Compared with Group R, Group H sequences show more diversity. This is of particularly the case in vascular plants. It has to be emphasized that except for A. thaliana RGFs, secreted, bioactive forms have not been determined (Matsuzaki et al., 2010; Whitford et al., 2012). Such structural information will be critical to delve into the sequence diversity of RGF-like sequences.

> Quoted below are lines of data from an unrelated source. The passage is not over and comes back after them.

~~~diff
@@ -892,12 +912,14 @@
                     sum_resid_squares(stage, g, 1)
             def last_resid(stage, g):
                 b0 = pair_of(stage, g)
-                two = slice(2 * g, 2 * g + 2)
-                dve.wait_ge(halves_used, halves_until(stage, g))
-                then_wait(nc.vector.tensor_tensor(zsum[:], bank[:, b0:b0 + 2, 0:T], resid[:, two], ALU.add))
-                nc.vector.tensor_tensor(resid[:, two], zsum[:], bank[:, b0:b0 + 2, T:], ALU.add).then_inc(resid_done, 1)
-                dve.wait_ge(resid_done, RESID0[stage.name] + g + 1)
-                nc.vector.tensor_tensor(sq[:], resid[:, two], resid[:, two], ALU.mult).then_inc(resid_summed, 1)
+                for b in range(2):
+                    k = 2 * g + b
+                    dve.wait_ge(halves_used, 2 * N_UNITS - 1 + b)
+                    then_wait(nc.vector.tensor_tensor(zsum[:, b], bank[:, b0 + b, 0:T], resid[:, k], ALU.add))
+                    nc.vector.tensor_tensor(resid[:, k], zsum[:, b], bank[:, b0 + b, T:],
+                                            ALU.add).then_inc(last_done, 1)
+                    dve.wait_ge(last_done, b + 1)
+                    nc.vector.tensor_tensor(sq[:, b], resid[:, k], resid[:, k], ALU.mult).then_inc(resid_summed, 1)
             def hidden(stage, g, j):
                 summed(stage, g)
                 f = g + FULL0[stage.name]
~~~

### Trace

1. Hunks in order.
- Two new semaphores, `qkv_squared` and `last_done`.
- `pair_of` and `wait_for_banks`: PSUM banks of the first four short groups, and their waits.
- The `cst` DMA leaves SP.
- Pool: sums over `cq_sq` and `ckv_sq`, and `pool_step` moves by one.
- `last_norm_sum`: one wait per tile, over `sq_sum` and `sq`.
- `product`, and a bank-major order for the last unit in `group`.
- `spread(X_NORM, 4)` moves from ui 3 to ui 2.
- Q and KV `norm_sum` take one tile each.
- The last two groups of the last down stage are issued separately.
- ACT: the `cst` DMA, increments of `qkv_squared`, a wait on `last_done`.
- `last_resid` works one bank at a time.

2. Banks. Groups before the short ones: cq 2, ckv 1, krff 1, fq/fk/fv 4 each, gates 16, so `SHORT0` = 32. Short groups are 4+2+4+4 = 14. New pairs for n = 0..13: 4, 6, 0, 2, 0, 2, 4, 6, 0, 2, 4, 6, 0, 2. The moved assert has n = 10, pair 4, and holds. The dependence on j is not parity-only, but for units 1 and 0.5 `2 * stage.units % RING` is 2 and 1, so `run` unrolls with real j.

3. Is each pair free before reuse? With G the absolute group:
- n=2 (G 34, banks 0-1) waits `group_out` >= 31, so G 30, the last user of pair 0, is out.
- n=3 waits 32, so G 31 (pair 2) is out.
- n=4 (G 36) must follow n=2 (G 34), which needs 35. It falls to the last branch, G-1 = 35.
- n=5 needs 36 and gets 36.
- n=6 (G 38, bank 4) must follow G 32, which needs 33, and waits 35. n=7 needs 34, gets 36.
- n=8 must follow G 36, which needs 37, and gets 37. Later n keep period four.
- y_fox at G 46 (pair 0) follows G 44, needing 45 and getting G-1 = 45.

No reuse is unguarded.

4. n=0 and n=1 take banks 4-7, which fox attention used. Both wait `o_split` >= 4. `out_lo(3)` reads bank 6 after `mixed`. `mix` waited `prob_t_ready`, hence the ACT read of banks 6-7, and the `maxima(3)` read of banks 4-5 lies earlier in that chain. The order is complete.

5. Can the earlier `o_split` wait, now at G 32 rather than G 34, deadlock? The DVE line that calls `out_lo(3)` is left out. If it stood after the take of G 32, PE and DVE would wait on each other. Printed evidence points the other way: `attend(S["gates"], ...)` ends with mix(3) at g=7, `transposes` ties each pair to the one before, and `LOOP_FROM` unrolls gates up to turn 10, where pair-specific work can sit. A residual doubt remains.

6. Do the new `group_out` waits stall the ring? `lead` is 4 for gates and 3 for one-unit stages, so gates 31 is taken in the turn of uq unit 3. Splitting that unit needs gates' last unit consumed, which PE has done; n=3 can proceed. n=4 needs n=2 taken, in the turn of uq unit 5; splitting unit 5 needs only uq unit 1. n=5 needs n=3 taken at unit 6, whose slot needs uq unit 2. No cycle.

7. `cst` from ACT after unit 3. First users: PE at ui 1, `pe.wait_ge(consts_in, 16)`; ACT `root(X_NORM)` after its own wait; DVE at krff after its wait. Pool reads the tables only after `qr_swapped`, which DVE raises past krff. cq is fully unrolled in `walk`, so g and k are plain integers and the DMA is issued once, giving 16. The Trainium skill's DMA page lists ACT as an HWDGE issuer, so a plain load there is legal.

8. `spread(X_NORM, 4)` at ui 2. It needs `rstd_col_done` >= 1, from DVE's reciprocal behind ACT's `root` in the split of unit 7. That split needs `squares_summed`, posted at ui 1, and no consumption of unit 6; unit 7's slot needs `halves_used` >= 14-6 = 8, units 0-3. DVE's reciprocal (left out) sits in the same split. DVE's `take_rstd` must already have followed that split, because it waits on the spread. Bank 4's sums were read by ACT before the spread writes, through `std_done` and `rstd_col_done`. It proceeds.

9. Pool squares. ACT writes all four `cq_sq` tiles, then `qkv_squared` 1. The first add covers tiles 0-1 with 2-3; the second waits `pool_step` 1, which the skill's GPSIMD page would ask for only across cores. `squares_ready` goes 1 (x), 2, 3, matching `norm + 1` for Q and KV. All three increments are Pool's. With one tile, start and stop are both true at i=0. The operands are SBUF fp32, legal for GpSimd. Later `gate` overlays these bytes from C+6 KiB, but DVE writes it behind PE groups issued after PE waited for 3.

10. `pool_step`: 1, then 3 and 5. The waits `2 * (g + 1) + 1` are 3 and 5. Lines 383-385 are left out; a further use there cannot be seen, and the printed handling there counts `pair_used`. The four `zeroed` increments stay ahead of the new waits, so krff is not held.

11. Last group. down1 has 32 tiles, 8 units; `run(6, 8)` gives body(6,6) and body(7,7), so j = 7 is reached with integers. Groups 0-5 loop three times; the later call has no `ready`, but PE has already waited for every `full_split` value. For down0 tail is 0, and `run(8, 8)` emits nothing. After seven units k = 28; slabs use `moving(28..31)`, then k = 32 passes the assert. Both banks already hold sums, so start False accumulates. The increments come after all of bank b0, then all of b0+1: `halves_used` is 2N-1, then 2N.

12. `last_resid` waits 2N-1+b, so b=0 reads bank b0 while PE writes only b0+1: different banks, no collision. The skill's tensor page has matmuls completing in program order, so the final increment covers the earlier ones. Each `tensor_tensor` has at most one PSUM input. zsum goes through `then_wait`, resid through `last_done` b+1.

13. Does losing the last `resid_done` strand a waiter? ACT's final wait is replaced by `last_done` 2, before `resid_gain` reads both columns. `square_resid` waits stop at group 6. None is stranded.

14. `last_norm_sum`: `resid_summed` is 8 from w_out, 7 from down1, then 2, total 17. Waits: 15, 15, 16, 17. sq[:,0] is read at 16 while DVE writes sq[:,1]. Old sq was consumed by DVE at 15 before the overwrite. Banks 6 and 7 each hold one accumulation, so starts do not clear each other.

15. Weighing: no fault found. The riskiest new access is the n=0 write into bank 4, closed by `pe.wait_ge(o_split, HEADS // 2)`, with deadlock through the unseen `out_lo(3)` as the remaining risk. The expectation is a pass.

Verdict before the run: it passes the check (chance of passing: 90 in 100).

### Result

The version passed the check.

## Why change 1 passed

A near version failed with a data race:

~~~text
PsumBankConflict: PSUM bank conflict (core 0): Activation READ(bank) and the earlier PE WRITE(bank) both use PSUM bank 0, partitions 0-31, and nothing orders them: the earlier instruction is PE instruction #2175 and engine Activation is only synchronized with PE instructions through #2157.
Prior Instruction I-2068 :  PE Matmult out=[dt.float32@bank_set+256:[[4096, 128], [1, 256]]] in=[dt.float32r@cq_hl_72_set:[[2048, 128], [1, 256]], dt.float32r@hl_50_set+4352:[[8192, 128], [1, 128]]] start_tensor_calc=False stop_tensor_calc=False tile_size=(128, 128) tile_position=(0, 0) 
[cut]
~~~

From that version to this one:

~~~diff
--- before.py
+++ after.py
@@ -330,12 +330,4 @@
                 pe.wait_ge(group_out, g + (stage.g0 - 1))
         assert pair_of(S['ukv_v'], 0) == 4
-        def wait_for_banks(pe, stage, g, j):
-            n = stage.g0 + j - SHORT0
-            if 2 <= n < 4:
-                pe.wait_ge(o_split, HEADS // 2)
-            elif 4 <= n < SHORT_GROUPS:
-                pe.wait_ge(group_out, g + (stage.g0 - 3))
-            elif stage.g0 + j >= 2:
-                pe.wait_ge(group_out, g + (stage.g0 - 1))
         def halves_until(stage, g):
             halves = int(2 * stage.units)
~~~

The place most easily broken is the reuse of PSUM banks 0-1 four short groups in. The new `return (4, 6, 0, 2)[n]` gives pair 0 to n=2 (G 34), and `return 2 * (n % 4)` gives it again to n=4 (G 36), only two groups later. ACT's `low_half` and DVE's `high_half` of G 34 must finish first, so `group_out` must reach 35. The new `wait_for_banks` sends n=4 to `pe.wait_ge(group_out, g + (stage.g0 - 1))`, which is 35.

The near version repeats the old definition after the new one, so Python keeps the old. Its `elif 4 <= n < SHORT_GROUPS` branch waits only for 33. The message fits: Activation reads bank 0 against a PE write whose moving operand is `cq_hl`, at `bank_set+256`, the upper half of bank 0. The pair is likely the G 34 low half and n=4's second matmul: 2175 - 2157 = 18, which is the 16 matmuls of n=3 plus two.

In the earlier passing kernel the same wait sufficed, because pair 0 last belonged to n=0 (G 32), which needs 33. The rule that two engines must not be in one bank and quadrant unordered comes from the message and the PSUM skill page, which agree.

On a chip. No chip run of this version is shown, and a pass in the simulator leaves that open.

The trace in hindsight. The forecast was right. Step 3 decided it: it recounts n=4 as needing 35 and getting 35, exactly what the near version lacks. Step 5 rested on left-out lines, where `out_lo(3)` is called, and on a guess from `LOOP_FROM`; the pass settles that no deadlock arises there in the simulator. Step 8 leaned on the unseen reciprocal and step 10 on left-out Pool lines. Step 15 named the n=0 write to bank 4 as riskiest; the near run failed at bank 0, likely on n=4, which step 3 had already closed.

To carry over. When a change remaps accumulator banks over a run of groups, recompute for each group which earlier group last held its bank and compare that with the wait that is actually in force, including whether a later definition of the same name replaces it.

M. polymorpha RGF-Like Sequence Elicits RGF-Like Activities in A. thaliana

As a first step toward understanding biological functions of RGF-like sequences in non-flowering plants, the M. polymorpha RGF-like sequence was chosen for molecular experiments for the following reasons. First, liverworts including M. polymorpha and other bryophyte groups form a presumably monophyletic lineage sister to vascular plants and serve as an informative reference to complement our knowledge on angiosperm RGFs (Figure 8). Second, a single, highly similar RGF-like sequence is present in the liverwort species analyzed in this study (Figure 1). This observation points to a conserved role for liverwort RGF-like sequences. Third, canonical proteolytic cleavage sites are identified at similar positions in the liverwort and A. thaliana RGF precursors (Ghorbani et al., 2016; Stuhrwohldt et al., 2020; Supplementary Figure 1). This led us to reason that conserved molecular players or analogous mechanisms for the biogenesis of RGF-like peptides could exist in M. polymorpha and A. thaliana. Fourth, the predicted M. polymorpha RGF-like sequence has several residues not found in angiosperm RGFs (Figures 1, 7, 8). These variations could possibly affect ligand-receptor interactions, which can be tested by heterologous expression.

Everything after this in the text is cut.